2020年3月10日

豊野みなみ保育園 復旧工事終わり園舎での保育再開

 台風19号で被災した長野市豊野町豊野の私立豊野みなみ保育園(園児85人)で復旧工事が終わり、9日、園舎での保育を再開した。近くの神社などに分かれて保育を受けていた子どもたちが約5カ月ぶりにそろって登園。21日の卒園式は自園で開く。
 園舎は千曲川などの氾濫で2メートルほど浸水。このため床や断熱材、壁を剥がし、消毒して乾燥させる工事を進め、2月末に完成した。9日は早速、子どもたちが砂場で砂山を作ったり鉄棒で回ったり。年長の女児(6)は「中が新しくなって、すごくうれしかった」と声を弾ませた。
 同園は社会福祉法人五幸会(長野市)が運営。台風直後は協力園に分散して保育を続け、11月以降は0~2歳児が法人運営の「すずらん保育園」(浅川西条)で、2歳児の一部と3歳以上の子どもたちは、住民らの厚意で近くの伊豆毛神社や地元の公会堂を借りて過ごしてきた。
 桐山晃男園長(39)によると、子どもたちはこの間、限られた数のトイレを譲り合ったり、普段は一緒ではない年齢の子と遊んだりと「工夫して過ごす中で、成長が見られた」。被災はしても「泥んこの保育園に戻りたい」と話した園児の言葉が心に残っていたといい、卒園式前の再開に胸をなで下ろした。
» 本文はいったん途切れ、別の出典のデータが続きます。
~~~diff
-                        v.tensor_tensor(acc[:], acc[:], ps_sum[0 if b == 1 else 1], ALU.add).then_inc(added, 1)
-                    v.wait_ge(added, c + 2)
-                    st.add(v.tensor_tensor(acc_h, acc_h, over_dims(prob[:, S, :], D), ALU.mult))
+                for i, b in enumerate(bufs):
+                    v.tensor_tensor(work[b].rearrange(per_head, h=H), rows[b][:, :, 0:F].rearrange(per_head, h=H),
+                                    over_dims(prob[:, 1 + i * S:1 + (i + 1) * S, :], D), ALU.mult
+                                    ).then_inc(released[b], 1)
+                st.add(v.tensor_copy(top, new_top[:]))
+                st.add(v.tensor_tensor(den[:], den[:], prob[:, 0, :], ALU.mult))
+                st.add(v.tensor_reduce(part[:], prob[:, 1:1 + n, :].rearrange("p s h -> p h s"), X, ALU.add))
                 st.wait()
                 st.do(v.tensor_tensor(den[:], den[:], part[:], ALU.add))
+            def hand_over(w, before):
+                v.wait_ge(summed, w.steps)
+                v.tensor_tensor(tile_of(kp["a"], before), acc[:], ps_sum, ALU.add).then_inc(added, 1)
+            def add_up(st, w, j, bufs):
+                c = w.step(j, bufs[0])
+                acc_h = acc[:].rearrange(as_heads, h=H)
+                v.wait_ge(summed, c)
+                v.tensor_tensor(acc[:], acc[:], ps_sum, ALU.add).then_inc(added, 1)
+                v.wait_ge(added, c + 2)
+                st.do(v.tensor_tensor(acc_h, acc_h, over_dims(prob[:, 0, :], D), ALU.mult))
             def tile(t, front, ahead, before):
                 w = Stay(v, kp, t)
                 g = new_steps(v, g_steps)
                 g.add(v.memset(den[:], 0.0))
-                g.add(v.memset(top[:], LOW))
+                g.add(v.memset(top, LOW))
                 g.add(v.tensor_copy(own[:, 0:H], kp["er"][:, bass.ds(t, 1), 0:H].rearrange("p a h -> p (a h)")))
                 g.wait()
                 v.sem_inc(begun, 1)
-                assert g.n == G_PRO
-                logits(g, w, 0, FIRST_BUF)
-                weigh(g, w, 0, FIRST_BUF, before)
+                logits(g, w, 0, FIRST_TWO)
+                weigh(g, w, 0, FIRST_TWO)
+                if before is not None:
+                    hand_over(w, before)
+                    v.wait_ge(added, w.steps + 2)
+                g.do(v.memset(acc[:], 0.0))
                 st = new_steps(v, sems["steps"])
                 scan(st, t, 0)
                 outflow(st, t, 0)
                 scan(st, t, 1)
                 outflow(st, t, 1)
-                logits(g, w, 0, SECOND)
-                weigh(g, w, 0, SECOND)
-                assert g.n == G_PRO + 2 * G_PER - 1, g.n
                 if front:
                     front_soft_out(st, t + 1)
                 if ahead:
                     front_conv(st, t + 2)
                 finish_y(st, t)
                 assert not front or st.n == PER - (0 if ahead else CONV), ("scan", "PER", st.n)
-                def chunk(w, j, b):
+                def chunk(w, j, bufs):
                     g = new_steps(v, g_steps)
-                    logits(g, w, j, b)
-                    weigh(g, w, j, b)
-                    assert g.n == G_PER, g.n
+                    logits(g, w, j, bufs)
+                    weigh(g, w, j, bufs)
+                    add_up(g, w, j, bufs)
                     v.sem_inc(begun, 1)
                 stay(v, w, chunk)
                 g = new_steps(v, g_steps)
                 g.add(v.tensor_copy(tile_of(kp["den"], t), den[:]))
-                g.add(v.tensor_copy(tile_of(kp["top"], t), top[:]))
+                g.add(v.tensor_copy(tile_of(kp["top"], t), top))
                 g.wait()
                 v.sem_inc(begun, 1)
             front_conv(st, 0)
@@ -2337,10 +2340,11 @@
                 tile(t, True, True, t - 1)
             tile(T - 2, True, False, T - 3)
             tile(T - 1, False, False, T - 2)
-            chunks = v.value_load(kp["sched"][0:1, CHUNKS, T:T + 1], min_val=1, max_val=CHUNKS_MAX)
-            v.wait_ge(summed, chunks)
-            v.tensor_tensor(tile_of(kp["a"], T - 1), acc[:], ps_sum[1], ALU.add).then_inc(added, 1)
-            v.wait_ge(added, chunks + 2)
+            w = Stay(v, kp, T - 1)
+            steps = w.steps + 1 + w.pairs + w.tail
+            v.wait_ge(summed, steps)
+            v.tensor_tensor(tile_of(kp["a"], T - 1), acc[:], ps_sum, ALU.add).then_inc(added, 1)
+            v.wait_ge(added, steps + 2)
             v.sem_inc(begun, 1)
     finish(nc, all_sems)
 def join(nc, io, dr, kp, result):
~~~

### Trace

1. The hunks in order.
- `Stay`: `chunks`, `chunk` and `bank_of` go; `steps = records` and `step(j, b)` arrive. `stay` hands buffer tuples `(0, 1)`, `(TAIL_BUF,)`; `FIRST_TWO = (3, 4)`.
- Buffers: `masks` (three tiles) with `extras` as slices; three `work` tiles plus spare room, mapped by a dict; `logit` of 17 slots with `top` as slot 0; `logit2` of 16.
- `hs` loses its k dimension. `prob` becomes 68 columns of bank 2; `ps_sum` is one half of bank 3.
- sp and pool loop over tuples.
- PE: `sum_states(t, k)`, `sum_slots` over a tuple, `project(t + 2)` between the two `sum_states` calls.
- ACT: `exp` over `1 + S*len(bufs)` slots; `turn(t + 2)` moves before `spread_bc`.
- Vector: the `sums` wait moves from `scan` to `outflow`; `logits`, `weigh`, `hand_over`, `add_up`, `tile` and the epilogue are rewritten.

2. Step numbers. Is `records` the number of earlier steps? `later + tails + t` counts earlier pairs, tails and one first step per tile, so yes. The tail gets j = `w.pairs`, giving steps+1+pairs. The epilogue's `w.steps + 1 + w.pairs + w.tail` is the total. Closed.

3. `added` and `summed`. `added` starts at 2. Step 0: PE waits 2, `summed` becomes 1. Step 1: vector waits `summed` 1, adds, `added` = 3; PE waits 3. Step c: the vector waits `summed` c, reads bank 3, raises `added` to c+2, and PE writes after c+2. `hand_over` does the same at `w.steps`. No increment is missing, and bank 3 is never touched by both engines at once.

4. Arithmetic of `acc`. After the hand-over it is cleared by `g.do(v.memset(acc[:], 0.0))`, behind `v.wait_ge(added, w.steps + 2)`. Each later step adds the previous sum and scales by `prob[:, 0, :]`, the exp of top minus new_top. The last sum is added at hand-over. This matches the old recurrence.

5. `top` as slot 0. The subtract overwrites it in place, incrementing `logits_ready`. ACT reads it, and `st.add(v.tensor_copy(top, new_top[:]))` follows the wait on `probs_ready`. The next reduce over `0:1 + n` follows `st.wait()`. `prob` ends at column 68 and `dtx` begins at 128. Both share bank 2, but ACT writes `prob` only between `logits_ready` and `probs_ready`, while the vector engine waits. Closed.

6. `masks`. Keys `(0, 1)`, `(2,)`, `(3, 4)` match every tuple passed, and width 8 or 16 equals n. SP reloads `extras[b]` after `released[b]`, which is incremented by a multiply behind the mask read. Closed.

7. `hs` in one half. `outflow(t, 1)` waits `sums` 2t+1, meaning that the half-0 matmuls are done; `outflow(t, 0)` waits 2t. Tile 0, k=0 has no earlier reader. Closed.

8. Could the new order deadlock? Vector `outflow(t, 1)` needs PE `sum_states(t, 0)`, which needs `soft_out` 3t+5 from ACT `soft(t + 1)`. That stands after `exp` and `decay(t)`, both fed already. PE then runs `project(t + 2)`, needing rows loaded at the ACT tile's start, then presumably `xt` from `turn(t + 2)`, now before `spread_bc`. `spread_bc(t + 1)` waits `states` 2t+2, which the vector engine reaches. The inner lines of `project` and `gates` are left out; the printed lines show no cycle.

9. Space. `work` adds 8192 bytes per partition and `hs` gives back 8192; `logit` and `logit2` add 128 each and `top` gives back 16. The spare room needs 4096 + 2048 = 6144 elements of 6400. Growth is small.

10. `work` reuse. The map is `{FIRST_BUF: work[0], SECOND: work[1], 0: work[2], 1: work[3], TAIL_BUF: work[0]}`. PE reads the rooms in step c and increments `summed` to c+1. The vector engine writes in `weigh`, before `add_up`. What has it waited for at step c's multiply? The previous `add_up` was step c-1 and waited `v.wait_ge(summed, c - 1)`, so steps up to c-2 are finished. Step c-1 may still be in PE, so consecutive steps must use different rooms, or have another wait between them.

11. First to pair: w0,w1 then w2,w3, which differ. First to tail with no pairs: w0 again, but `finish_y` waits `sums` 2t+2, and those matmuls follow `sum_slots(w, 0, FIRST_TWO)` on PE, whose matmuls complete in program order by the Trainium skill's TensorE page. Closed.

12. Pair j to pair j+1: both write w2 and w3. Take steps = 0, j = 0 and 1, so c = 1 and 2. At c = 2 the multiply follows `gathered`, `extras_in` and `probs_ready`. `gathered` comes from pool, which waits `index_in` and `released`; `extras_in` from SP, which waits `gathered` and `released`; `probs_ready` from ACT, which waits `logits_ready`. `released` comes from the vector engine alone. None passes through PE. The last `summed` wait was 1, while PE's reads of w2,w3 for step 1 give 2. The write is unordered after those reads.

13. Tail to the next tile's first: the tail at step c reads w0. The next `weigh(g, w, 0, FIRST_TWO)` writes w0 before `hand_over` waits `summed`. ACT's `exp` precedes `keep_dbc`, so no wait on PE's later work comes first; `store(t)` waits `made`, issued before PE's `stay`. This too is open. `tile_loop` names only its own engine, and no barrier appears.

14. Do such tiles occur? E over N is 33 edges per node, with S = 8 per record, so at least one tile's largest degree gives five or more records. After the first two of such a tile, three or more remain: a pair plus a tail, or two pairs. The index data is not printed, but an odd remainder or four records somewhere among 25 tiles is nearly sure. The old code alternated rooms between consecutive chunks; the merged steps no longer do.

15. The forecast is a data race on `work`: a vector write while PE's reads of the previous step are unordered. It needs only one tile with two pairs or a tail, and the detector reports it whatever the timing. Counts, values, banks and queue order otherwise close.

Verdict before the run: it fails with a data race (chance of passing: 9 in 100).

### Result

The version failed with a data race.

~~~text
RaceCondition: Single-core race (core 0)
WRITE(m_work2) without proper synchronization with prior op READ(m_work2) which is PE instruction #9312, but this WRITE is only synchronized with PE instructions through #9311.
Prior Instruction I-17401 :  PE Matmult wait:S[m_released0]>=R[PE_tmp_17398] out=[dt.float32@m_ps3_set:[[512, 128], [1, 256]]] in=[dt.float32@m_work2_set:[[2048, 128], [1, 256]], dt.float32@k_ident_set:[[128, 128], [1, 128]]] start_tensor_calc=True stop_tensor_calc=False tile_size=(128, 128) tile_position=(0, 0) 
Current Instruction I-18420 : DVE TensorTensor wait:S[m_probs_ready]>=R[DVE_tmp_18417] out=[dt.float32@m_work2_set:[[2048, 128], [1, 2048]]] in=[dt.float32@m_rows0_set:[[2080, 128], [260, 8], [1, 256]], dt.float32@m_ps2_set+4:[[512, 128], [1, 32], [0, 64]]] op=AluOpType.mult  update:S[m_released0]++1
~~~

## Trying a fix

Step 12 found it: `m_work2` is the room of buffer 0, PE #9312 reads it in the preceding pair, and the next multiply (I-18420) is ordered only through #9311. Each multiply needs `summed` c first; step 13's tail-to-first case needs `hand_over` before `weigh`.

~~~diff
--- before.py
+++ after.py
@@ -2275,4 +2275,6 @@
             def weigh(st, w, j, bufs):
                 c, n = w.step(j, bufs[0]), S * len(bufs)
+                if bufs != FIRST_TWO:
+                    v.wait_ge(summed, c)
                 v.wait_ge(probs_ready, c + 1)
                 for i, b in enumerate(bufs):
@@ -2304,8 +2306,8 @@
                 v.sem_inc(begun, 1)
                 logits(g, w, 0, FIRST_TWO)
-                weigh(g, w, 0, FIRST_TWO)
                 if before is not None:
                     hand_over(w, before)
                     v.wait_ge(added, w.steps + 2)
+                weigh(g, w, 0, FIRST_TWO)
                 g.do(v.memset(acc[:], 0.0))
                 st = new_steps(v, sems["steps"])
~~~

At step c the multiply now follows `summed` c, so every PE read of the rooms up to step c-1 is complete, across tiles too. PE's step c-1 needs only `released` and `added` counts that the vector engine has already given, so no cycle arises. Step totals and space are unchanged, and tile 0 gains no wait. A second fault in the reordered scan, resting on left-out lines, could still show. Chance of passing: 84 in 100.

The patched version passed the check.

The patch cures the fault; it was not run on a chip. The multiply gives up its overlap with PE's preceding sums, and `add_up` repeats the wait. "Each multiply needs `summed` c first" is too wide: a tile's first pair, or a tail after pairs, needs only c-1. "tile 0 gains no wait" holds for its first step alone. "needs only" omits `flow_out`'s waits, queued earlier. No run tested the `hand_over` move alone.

 年長の皆川柚羽ちゃん(6)は卒園式の練習を終えて笑顔。母親(41)も「描いた絵など無くなった物もあるけれど、また友達と仲良くして思い出をつくってほしい」。法人統括の松橋由幸さん(44)は「子どもたちの声が響き、地域の活力にもなる園にしていきたい」と話した。
 同様に被災した同市津野の市立長沼保育園(園児60人)は2園での分散保育が続いている。仮設園舎を建設中で4月1日に再開する予定。